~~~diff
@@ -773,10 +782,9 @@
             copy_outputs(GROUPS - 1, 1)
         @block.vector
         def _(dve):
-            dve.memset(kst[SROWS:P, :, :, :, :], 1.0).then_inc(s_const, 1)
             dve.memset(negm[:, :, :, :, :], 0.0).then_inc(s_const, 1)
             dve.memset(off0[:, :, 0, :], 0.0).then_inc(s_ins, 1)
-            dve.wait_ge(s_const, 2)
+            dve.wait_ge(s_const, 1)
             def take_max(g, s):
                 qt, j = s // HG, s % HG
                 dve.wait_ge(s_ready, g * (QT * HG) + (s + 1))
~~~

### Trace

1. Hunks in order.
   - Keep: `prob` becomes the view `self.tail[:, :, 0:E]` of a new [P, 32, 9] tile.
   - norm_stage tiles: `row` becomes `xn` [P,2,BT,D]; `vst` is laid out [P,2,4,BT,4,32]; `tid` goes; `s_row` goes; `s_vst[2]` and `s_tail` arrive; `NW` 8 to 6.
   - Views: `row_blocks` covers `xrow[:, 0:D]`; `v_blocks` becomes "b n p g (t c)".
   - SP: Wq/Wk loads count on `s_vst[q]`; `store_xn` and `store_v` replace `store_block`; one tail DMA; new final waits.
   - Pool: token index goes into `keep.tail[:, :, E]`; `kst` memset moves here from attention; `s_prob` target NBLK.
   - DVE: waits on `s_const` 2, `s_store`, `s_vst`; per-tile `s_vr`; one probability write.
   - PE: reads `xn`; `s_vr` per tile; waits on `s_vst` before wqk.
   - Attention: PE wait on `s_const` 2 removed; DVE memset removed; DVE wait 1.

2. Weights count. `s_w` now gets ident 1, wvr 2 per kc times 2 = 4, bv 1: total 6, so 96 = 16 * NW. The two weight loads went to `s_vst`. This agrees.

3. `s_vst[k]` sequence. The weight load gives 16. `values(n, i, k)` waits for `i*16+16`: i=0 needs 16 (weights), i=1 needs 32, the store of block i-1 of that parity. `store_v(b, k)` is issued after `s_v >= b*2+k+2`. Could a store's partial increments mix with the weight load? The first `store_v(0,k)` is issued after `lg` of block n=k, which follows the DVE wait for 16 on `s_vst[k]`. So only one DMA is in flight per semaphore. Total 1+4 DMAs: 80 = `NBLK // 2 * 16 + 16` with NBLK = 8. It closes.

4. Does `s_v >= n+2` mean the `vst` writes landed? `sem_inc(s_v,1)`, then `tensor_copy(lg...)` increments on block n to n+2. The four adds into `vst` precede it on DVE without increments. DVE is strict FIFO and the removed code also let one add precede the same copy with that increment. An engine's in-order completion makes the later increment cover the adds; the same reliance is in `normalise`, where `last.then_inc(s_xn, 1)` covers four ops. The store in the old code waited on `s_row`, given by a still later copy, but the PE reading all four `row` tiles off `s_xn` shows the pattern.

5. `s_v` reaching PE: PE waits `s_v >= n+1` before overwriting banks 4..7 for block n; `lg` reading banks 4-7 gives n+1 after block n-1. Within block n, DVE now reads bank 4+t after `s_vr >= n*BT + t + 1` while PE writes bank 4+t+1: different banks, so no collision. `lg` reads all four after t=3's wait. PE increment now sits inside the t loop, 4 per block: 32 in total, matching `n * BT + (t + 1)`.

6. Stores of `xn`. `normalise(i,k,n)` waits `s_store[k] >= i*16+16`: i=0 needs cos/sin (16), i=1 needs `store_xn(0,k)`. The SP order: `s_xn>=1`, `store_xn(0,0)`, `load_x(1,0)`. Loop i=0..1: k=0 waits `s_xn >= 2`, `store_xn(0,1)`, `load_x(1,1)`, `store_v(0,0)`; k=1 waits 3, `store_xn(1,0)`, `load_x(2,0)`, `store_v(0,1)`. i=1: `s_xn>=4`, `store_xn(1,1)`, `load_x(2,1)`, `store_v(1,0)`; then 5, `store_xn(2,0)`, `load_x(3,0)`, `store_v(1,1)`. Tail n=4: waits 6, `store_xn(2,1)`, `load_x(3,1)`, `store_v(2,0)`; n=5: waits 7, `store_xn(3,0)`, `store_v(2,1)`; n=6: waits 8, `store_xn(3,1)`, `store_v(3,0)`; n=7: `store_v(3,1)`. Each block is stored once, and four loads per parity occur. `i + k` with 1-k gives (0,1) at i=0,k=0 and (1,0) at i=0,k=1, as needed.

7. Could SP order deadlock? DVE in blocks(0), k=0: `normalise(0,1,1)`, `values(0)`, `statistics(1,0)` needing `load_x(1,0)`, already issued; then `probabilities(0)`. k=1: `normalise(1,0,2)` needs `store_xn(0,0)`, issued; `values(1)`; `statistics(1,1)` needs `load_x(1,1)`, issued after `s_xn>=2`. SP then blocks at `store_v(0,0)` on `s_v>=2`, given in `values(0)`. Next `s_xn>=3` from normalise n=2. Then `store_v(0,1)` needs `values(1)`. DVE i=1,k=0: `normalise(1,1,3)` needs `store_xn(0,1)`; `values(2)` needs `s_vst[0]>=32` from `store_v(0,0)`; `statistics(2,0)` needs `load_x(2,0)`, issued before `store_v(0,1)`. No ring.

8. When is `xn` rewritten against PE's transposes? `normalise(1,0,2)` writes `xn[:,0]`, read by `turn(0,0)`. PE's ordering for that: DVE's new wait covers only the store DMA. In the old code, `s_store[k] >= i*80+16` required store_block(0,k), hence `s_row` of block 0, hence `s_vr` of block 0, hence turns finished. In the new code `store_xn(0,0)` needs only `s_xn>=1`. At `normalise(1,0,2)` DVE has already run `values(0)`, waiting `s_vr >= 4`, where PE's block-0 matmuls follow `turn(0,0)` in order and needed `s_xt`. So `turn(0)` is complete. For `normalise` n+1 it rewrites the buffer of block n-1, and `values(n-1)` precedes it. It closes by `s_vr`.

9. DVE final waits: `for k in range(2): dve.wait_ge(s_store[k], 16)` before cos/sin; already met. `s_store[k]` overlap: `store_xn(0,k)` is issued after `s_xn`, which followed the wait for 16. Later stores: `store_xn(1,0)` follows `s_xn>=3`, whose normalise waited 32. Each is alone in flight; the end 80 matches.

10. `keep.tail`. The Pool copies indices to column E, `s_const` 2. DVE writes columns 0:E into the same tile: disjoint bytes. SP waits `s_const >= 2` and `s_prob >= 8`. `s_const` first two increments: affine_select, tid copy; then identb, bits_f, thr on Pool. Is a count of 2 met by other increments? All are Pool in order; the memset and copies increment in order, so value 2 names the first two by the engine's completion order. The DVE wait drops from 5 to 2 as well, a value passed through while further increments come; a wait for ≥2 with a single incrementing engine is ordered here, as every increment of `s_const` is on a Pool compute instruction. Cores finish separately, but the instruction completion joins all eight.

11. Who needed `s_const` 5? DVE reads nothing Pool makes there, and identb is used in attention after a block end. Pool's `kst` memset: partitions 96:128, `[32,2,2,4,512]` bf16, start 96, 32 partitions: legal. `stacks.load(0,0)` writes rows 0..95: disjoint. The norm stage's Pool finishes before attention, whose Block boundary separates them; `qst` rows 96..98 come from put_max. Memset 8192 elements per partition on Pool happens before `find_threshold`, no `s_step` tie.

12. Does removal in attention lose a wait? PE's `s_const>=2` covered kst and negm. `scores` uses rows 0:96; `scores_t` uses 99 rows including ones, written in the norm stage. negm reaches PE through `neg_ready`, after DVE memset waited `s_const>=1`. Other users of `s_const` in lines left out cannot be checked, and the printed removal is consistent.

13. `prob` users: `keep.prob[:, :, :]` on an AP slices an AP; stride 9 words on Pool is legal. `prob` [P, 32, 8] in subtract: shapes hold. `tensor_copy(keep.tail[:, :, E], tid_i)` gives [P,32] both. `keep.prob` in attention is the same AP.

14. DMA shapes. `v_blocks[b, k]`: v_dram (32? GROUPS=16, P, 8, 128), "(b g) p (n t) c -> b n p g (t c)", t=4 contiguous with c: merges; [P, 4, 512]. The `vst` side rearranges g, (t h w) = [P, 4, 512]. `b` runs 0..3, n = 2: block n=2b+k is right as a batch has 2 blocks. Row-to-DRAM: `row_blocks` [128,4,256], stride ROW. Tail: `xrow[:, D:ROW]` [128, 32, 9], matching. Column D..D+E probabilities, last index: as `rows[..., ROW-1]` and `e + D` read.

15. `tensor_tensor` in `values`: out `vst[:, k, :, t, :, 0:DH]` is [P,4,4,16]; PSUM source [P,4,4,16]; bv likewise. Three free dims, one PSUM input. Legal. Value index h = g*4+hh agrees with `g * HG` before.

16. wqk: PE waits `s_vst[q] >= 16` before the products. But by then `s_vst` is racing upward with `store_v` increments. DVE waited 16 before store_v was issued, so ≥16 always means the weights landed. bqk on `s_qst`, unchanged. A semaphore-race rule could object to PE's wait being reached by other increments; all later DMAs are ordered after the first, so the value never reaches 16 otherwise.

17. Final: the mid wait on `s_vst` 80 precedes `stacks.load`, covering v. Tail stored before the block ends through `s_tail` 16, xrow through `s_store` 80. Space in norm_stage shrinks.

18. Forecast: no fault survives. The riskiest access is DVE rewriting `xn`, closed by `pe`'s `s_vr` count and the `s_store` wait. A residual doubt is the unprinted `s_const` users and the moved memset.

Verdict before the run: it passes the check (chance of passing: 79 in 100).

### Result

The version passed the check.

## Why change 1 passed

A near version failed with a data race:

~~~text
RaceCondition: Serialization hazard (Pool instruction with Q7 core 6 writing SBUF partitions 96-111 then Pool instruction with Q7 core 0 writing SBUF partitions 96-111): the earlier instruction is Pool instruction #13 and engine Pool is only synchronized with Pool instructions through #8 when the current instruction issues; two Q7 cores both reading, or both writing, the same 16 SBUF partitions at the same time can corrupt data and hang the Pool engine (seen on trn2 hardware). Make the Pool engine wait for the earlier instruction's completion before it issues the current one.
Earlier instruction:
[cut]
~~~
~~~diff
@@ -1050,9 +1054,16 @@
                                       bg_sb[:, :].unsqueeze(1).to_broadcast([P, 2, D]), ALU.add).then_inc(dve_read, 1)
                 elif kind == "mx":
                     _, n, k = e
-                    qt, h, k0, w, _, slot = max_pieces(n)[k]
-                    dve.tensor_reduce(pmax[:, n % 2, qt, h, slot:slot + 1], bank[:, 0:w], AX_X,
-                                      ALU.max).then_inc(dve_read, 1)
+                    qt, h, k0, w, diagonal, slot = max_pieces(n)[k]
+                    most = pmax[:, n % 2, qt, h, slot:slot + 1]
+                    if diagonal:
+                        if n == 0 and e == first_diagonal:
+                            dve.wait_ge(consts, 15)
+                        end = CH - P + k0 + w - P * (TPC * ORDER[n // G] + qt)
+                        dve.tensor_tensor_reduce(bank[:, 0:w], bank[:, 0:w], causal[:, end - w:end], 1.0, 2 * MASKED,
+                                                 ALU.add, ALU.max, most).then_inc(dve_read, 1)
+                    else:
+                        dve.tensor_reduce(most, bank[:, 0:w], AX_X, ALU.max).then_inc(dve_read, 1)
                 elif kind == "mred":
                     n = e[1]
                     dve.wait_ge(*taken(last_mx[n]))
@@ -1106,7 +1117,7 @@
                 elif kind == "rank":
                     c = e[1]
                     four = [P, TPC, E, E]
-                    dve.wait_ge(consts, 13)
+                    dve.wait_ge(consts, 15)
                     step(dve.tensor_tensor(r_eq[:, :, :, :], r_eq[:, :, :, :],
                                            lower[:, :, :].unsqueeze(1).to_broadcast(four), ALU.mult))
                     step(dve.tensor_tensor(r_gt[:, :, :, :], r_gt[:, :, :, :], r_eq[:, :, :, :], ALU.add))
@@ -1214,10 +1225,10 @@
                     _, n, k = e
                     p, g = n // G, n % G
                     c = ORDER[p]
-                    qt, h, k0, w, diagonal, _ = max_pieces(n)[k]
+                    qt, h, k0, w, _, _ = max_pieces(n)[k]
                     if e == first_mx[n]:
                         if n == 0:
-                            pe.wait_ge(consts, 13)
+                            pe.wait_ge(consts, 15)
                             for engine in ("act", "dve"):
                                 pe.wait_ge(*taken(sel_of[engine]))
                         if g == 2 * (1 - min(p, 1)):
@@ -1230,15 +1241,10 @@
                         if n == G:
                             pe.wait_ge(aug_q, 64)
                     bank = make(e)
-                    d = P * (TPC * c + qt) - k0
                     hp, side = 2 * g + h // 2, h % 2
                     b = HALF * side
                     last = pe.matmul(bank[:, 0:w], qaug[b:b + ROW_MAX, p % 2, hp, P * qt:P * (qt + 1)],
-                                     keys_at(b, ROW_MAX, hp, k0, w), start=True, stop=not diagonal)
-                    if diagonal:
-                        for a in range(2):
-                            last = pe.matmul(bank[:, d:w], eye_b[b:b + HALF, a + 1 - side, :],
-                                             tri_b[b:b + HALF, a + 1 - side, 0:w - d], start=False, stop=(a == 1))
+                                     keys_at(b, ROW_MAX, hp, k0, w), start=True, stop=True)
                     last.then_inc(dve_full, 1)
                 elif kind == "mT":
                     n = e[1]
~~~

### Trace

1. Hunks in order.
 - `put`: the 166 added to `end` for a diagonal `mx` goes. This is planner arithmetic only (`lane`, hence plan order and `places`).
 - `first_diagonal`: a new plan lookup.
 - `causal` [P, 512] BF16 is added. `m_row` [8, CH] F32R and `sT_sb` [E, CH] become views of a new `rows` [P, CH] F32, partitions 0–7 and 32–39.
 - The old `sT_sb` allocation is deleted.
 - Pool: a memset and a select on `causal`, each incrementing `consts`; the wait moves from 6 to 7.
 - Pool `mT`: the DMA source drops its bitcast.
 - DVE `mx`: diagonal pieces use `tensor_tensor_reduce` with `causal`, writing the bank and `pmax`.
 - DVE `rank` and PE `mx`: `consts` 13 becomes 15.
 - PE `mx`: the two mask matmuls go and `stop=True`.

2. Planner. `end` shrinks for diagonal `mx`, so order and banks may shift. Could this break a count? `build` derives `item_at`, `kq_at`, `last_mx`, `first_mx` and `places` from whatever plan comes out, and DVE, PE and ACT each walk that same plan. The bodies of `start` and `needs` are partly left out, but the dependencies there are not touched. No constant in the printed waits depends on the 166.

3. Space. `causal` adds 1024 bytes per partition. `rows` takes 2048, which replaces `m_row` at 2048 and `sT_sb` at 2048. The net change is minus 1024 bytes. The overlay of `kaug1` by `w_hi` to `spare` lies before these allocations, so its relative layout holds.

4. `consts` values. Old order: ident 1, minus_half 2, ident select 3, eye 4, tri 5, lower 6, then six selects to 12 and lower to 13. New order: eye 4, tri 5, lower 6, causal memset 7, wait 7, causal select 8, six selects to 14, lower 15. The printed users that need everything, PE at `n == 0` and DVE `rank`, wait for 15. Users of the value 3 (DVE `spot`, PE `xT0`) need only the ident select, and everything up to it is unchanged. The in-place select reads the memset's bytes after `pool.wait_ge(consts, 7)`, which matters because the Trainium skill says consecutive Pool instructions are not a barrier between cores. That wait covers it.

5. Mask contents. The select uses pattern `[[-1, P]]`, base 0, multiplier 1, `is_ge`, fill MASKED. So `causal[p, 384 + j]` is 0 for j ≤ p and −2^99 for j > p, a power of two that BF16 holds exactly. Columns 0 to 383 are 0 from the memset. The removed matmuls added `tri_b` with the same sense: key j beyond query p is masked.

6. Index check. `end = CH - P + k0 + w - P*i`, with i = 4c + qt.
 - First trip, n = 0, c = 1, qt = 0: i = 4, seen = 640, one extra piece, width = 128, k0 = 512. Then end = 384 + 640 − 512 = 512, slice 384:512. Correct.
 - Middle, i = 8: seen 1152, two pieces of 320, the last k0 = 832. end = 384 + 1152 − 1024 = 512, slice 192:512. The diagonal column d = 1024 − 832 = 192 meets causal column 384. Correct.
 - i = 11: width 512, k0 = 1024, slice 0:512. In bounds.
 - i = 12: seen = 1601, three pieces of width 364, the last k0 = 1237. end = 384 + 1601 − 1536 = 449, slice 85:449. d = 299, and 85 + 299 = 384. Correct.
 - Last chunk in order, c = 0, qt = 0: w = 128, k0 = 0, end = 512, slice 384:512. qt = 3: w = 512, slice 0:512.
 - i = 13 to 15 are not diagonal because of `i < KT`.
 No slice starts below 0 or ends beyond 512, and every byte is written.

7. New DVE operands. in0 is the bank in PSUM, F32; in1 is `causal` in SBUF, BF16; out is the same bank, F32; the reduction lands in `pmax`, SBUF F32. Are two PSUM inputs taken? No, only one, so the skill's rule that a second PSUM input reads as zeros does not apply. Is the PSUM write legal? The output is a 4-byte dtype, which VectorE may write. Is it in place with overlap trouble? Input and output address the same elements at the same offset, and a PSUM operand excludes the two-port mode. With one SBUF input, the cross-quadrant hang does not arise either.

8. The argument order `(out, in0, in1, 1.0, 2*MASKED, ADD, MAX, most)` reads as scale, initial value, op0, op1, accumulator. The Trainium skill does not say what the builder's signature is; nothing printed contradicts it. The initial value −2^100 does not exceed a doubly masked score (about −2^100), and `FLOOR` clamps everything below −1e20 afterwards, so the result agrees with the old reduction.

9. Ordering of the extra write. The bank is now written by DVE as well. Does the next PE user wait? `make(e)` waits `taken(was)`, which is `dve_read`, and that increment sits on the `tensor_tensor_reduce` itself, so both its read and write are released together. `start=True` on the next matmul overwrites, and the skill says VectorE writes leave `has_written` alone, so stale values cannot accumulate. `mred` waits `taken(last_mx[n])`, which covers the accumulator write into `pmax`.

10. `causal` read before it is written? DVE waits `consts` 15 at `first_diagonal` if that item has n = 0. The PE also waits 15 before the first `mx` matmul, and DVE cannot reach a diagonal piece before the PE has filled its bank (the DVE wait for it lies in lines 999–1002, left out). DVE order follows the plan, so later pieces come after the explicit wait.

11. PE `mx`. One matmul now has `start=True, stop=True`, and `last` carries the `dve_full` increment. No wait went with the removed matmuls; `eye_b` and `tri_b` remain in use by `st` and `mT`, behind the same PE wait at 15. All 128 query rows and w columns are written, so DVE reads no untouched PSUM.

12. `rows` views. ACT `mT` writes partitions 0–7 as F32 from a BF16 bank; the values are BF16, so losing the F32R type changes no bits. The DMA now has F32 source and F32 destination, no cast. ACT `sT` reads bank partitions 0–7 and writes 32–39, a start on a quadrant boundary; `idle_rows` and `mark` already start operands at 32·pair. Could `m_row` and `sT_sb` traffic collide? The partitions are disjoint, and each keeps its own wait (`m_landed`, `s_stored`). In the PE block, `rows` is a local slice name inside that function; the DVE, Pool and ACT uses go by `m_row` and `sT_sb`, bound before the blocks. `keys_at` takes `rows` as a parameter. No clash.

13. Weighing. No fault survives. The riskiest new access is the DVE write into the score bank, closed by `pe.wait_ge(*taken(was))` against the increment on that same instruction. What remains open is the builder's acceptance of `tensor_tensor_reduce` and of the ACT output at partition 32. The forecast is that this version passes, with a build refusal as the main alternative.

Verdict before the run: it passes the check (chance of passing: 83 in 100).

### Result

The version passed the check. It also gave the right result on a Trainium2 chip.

• **WHAT THE TASK ASKS**: Count how many lines in the entries above hold the word "reaches". Give that number by itself.

• **RESPONSE AREA**: 2